Owned by Shrinjay Mukherjee
2022-01-11
6 min read

Analysis of Alternate Solutions

To analyze our solutions, we started by defining requirements for the computer vision system. These requirements were derived from the components of each task. We also prioritized these requirements as high priority, medium priority and low priority. High priority requirements are requirements we are sure we could do and had a direct impact on our ability to complete the task.

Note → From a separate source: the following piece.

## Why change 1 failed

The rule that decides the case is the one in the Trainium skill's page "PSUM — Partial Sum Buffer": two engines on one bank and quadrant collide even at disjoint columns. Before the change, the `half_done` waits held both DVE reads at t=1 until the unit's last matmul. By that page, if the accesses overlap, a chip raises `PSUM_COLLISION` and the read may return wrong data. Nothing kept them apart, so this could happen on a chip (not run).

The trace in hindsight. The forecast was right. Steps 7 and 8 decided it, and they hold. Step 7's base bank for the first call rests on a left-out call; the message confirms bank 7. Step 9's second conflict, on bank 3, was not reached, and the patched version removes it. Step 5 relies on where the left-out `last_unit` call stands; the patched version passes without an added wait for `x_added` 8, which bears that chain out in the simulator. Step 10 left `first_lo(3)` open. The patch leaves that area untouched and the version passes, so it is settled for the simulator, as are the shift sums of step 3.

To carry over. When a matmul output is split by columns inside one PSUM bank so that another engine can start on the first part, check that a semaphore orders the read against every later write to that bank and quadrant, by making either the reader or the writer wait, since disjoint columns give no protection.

Medium priority requirements are req

For Task 1:

  • Provide a video feed to the pilot to allow them to visually identify the package - High Priority

For Task 2:

  • Scan the QR code provided, send the coordinates to the autopilot, and send the questions to the ground station - High Priority

  • Provide a video feed to the pilot to allow them to identify and visually track the intruders - High Priority

  • Detect human bodies in images to help the pilot identify and visually track the intruders - Medium Priority

  • Provide coordinates of the intruders to the aircraft to allow it to autonomously position itself over the intruders - Low Priority

  • Automatically generate a trace of the intruders using data on the intruder’s position collected from object detection and geolocation - Low Priority.

To meet these requirements, the CV system needs to be able to perform the following operations:

  1. Detect a human being in an image frame.

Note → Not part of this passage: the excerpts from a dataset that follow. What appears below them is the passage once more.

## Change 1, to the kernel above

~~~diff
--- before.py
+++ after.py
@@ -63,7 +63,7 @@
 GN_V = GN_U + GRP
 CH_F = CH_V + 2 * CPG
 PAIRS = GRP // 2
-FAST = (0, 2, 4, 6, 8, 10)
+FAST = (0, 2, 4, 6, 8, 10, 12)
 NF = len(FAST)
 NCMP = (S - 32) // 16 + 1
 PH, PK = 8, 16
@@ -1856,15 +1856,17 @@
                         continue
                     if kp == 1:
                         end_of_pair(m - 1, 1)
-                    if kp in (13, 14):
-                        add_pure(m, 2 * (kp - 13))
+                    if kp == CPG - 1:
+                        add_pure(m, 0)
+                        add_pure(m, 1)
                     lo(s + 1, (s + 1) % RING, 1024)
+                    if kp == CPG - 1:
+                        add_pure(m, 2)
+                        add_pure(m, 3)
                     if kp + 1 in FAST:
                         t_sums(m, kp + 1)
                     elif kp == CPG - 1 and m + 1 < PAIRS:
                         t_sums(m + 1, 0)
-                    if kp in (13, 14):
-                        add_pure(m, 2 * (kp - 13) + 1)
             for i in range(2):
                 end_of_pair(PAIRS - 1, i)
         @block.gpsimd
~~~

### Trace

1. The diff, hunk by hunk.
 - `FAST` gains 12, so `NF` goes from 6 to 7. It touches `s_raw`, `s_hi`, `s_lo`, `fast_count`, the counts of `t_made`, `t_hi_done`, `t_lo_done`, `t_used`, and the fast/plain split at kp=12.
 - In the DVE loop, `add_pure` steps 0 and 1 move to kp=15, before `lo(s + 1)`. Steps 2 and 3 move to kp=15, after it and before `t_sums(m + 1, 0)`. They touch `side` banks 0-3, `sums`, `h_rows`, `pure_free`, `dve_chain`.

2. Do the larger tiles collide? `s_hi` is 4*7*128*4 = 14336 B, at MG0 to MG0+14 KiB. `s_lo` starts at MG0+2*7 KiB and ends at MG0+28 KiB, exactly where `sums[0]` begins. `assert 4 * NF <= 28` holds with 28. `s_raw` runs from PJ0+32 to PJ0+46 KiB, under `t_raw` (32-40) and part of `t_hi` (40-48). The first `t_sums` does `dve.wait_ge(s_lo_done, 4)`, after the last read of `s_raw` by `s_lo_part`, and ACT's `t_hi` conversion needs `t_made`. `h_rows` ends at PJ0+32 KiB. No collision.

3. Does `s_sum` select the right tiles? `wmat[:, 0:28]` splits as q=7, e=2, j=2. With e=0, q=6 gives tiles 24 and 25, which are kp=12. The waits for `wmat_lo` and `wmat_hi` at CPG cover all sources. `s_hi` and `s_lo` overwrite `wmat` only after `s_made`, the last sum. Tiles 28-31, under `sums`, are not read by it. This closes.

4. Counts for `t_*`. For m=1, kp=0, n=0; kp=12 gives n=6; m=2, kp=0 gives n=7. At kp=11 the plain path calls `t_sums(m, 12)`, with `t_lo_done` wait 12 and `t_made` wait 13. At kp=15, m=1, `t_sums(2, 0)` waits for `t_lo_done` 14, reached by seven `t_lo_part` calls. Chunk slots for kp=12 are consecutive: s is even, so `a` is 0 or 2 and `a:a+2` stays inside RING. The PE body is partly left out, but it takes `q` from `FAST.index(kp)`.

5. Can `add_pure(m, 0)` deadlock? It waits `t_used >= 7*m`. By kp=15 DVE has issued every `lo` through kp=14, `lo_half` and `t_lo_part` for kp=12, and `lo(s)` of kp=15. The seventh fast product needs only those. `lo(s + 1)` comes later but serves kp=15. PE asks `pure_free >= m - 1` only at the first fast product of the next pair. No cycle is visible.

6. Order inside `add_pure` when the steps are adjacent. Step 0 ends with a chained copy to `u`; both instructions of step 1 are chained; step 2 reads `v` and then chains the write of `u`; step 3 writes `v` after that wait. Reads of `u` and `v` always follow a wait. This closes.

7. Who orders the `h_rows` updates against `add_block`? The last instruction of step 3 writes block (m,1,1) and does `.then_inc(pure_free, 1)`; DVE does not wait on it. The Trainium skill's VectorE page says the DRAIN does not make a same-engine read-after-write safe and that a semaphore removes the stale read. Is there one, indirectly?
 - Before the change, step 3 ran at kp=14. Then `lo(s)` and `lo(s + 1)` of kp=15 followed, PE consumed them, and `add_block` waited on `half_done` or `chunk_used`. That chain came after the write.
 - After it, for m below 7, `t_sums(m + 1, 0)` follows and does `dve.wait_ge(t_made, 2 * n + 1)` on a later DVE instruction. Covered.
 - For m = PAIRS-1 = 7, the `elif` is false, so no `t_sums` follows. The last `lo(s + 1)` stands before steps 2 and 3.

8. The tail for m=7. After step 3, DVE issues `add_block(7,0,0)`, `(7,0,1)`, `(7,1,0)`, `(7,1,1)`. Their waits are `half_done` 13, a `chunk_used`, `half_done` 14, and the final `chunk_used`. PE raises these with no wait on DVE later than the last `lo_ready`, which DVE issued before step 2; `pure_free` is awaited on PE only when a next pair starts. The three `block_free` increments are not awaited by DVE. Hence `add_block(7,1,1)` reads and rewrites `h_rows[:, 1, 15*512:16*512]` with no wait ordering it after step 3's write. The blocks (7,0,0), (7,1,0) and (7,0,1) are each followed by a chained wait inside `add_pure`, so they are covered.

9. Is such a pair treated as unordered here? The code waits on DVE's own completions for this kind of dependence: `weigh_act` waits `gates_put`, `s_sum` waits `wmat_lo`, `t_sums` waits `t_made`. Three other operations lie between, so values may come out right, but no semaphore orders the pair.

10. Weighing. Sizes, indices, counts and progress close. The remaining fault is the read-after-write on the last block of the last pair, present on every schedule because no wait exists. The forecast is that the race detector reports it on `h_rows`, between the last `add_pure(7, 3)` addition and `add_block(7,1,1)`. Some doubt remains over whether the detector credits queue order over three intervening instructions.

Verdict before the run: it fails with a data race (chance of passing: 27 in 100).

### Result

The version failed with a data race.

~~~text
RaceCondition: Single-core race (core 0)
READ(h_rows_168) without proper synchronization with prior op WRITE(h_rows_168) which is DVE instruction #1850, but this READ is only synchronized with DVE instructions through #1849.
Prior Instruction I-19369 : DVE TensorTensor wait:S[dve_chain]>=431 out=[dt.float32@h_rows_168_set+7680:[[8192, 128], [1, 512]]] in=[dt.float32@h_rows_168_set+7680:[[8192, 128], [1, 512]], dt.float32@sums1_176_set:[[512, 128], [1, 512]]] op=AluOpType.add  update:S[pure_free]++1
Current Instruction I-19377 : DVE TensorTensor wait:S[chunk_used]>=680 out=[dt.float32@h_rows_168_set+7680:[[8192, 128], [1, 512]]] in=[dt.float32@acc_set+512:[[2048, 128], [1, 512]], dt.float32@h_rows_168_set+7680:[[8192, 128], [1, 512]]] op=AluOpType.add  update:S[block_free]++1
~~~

  2. Find the position of a human being in world space from their position in image space.

  3. Communicate with a ground station and autopilot chip.

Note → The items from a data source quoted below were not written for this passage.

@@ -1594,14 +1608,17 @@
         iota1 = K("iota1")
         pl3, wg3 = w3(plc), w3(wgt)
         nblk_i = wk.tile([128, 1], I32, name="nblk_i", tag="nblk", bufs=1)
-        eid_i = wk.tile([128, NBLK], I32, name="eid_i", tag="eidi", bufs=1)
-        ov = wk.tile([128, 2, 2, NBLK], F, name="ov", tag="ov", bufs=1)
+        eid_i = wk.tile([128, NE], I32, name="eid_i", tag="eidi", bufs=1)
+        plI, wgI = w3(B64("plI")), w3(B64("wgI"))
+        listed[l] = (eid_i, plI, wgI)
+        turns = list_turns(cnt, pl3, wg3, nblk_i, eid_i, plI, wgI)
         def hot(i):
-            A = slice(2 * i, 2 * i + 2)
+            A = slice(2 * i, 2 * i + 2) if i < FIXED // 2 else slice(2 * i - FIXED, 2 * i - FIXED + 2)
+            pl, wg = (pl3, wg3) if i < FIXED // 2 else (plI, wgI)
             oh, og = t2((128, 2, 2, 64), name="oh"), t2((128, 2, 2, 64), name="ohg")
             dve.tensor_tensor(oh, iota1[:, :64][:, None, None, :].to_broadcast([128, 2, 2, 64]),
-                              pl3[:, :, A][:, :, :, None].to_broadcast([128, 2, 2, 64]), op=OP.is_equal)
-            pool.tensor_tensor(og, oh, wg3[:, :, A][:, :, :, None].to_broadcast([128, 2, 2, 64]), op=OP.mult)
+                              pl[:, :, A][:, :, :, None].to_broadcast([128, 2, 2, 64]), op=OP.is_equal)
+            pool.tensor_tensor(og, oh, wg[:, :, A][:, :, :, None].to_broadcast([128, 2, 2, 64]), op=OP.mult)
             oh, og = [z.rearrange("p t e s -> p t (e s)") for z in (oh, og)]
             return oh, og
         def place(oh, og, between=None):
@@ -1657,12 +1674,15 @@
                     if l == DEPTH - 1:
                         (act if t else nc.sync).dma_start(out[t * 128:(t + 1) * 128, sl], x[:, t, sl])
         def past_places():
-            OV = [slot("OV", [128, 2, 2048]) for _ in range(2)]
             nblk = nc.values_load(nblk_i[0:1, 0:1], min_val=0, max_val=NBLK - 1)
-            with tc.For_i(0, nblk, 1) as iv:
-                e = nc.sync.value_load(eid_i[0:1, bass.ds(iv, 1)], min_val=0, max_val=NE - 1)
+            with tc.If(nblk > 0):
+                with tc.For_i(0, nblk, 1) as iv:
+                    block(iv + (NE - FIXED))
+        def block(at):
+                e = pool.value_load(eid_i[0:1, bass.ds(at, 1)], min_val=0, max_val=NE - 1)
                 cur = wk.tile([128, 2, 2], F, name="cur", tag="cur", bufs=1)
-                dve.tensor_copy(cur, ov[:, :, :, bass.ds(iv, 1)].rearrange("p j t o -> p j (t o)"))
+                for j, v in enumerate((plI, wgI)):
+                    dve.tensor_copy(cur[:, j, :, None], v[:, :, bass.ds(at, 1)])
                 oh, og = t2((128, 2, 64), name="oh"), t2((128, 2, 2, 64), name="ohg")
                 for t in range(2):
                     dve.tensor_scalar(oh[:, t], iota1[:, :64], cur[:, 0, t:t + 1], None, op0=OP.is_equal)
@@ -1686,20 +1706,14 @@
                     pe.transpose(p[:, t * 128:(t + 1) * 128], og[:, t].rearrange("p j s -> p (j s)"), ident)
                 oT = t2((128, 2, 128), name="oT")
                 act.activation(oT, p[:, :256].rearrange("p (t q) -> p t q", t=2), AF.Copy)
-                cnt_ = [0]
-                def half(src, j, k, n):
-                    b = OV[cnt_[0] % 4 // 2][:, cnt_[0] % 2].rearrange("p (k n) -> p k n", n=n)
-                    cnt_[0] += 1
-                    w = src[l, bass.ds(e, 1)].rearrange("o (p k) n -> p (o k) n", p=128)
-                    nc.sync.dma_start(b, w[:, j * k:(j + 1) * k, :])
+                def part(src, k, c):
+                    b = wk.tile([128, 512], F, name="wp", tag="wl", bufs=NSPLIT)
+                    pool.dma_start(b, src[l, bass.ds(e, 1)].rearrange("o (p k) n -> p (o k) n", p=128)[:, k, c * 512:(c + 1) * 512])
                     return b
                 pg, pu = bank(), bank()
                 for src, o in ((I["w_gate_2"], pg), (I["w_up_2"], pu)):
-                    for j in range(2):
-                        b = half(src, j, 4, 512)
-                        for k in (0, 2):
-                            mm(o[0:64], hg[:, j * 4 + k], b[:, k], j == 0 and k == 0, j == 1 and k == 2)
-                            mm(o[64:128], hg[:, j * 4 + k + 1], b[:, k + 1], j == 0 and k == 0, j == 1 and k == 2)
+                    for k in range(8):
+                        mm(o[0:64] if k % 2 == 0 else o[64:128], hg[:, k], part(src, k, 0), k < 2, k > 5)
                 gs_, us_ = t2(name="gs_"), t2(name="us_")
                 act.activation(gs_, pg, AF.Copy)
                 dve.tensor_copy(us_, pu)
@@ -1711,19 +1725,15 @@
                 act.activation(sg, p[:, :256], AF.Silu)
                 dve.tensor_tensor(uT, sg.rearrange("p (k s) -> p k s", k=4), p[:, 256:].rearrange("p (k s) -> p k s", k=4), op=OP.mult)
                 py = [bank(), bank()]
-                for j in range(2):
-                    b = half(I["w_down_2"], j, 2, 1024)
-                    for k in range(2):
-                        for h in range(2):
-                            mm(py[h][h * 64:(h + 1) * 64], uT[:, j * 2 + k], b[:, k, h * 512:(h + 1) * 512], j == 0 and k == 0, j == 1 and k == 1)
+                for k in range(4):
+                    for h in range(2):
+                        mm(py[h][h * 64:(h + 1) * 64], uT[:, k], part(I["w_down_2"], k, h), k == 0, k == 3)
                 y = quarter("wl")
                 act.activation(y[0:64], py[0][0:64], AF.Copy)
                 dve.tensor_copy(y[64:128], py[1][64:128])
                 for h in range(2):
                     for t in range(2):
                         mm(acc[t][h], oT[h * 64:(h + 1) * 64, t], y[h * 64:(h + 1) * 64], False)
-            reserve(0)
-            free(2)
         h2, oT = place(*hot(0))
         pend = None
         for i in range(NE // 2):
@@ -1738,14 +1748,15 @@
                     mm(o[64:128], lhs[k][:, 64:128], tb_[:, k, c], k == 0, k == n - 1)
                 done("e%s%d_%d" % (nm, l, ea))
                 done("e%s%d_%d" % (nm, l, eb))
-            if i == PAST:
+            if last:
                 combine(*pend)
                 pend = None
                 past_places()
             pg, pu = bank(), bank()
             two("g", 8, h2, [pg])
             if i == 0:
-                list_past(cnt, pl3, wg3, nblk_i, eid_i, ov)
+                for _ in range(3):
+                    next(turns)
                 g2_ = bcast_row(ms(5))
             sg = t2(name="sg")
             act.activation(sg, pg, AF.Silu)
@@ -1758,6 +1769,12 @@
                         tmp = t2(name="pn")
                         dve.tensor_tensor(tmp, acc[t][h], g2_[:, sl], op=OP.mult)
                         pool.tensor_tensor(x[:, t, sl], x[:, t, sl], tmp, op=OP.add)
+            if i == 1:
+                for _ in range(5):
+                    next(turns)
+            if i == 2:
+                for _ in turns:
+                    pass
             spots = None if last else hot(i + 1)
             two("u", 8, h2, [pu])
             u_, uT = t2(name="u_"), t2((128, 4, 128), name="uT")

  4. Capture video, transmit to our ground station and to our onboard CV computer.

  5. Provide an application to allow the ground crew to view a video feed and read questions from the QR scan.

Therefore, the alternate solutions involve alternate methods of implementing each of these operations.

As multiple operations are part of one task, our first decision is how to structure and combine operations. We can do this by either breaking the code into modules which encompass an operation that are then combined for a task, or combining all operations into one function which encompasses a task. We chose to break our code into modules as some operations, such as communication, are reused across tasks. Further, decoupling pieces of our software allows for better maintainability as failures can be isolated, faster development as work can be done in parallel, and faster expansion as new operations can be added without changing other modules. We had the choice to run these modules either on one process or multiple, and we chose to multi-thread our software as it improves performance by allowing different processors to handle different operations while using the resources we have available.

We will now consider alternate solutions for the implementation of each operation.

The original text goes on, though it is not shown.